Everything from the first line of the records below through the line containing "tbl_19: float32 [1250, 64]" is to be retyped exactly; leave out the rest.

= = = =

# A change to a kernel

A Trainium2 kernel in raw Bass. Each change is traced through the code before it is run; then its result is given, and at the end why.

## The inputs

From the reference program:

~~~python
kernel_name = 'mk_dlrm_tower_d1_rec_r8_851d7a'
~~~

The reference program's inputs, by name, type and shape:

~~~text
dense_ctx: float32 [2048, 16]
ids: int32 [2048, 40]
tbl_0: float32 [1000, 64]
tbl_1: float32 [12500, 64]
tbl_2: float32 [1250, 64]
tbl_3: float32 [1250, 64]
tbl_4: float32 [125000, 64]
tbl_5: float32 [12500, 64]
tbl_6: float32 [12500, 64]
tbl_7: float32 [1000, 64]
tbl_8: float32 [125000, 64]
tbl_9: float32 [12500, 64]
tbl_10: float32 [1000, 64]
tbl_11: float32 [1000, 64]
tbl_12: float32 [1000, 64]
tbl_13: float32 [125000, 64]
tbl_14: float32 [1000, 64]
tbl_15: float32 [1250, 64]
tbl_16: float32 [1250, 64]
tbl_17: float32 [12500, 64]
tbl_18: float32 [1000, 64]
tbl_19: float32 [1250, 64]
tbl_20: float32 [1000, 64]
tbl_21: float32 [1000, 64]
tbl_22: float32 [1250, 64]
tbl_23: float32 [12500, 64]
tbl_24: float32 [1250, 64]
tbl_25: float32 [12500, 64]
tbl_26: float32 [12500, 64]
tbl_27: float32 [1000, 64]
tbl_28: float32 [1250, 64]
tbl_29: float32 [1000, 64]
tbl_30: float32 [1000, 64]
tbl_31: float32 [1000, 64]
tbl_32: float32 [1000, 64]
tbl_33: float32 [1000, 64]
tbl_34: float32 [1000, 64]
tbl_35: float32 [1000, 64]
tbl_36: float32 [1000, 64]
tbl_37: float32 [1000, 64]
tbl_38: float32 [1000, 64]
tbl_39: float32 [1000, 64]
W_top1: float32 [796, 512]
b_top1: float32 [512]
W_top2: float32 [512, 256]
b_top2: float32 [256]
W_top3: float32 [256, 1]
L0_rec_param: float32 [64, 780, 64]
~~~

= = = =

> _RESPONSE TO THE EXERCISE_
# A change to a kernel

A Trainium2 kernel in raw Bass. Each change is traced through the code before it is run; then its result is given, and at the end why.

## The inputs

From the reference program:

~~~python
kernel_name = 'mk_dlrm_tower_d1_rec_r8_851d7a'
~~~

The reference program's inputs, by name, type and shape:

~~~text
dense_ctx: float32 [2048, 16]
ids: int32 [2048, 40]
tbl_0: float32 [1000, 64]
tbl_1: float32 [12500, 64]
tbl_2: float32 [1250, 64]
tbl_3: float32 [1250, 64]
tbl_4: float32 [125000, 64]
tbl_5: float32 [12500, 64]
tbl_6: float32 [12500, 64]
tbl_7: float32 [1000, 64]
tbl_8: float32 [125000, 64]
tbl_9: float32 [12500, 64]
tbl_10: float32 [1000, 64]
tbl_11: float32 [1000, 64]
tbl_12: float32 [1000, 64]
tbl_13: float32 [125000, 64]
tbl_14: float32 [1000, 64]
tbl_15: float32 [1250, 64]
tbl_16: float32 [1250, 64]
tbl_17: float32 [12500, 64]
tbl_18: float32 [1000, 64]
tbl_19: float32 [1250, 64]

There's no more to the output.